◆ What you are asked to do:
Please repeat, from the entries that follow, the lines from the one containing "multiply_pairs(5)" through the one containing "- All ScalarE" exactly, adding nothing.

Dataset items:
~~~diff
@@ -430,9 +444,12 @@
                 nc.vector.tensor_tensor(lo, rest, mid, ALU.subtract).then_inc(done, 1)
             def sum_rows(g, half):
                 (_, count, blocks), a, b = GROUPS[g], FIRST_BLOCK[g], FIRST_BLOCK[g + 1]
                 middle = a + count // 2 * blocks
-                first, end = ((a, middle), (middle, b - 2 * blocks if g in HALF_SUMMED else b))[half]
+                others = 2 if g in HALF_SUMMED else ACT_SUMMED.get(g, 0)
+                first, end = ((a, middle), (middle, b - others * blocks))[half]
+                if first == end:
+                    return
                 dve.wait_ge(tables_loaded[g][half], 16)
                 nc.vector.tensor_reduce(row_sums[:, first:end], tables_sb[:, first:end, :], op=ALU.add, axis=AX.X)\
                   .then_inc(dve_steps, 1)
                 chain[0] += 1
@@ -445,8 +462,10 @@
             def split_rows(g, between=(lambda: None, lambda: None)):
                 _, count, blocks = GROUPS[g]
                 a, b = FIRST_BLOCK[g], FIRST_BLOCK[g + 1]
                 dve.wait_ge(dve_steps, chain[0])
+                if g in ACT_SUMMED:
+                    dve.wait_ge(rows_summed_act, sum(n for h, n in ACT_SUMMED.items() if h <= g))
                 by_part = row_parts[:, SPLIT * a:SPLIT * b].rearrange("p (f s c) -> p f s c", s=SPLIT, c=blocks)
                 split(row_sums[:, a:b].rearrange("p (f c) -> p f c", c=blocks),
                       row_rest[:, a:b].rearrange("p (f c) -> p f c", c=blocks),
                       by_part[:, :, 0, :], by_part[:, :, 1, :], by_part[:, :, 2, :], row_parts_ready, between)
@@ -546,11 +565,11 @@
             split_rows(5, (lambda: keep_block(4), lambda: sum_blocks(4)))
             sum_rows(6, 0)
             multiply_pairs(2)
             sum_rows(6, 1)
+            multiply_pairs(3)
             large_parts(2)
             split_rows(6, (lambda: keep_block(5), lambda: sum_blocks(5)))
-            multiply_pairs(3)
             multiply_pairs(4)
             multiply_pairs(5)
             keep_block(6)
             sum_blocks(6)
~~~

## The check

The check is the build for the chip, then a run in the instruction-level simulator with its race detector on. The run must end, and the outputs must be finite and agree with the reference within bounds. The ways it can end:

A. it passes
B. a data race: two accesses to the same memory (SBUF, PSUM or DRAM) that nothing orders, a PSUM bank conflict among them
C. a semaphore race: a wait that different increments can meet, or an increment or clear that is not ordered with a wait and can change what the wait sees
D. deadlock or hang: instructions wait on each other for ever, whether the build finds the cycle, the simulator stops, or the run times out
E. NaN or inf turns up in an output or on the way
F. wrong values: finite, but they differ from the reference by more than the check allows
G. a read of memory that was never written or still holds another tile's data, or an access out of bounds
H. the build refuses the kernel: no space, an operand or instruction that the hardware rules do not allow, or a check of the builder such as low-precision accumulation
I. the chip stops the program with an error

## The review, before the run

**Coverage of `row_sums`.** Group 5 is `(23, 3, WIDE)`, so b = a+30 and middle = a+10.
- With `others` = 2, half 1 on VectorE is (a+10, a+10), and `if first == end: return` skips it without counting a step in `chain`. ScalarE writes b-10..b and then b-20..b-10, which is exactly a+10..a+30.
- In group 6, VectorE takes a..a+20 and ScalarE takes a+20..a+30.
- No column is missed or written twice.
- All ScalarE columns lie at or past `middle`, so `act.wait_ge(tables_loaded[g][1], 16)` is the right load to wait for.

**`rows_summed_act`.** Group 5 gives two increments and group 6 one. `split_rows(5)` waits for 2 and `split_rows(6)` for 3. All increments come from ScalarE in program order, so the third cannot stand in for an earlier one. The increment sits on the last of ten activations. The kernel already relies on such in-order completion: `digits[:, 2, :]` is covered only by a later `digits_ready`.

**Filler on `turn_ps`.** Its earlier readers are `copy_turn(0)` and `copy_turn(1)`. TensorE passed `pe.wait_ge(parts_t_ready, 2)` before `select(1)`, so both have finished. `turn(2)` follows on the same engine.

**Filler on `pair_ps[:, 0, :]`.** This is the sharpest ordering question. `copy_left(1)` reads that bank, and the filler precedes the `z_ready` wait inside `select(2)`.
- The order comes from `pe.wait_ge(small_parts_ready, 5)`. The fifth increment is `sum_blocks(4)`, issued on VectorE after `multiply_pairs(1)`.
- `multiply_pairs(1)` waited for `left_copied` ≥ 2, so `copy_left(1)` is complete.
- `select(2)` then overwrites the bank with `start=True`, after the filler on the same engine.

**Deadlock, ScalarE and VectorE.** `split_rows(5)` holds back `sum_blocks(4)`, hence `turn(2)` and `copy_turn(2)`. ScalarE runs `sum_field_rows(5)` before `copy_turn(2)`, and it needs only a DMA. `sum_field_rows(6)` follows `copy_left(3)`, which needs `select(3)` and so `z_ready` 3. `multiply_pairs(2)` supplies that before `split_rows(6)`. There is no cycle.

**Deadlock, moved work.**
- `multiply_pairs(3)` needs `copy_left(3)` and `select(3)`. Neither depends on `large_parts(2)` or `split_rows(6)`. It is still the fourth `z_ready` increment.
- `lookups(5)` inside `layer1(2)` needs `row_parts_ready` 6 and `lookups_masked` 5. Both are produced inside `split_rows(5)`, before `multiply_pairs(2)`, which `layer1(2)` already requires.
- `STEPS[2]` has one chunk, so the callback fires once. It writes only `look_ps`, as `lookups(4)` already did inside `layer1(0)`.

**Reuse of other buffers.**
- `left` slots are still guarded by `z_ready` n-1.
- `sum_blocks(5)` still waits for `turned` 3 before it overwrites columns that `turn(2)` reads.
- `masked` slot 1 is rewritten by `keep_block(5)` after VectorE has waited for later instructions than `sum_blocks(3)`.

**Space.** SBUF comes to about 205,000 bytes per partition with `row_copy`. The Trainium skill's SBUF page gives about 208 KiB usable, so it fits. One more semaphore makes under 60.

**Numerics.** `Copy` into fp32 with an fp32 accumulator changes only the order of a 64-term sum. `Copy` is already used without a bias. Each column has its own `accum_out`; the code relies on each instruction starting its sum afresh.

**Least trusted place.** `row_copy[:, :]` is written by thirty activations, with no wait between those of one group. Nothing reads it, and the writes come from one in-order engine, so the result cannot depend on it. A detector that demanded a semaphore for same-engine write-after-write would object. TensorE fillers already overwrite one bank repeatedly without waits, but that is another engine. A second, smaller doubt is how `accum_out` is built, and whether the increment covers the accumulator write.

◆ Solution for this problem:
             multiply_pairs(5)
             keep_block(6)
             sum_blocks(6)
~~~

## The check

The check is the build for the chip, then a run in the instruction-level simulator with its race detector on. The run must end, and the outputs must be finite and agree with the reference within bounds. The ways it can end:

A. it passes
B. a data race: two accesses to the same memory (SBUF, PSUM or DRAM) that nothing orders, a PSUM bank conflict among them
C. a semaphore race: a wait that different increments can meet, or an increment or clear that is not ordered with a wait and can change what the wait sees
D. deadlock or hang: instructions wait on each other for ever, whether the build finds the cycle, the simulator stops, or the run times out
E. NaN or inf turns up in an output or on the way
F. wrong values: finite, but they differ from the reference by more than the check allows
G. a read of memory that was never written or still holds another tile's data, or an access out of bounds
H. the build refuses the kernel: no space, an operand or instruction that the hardware rules do not allow, or a check of the builder such as low-precision accumulation
I. the chip stops the program with an error

## The review, before the run

**Coverage of `row_sums`.** Group 5 is `(23, 3, WIDE)`, so b = a+30 and middle = a+10.
- With `others` = 2, half 1 on VectorE is (a+10, a+10), and `if first == end: return` skips it without counting a step in `chain`. ScalarE writes b-10..b and then b-20..b-10, which is exactly a+10..a+30.
- In group 6, VectorE takes a..a+20 and ScalarE takes a+20..a+30.
- No column is missed or written twice.
- All ScalarE columns lie at or past `middle`, so `act.wait_ge(tables_loaded[g][1], 16)` is the right load to wait for.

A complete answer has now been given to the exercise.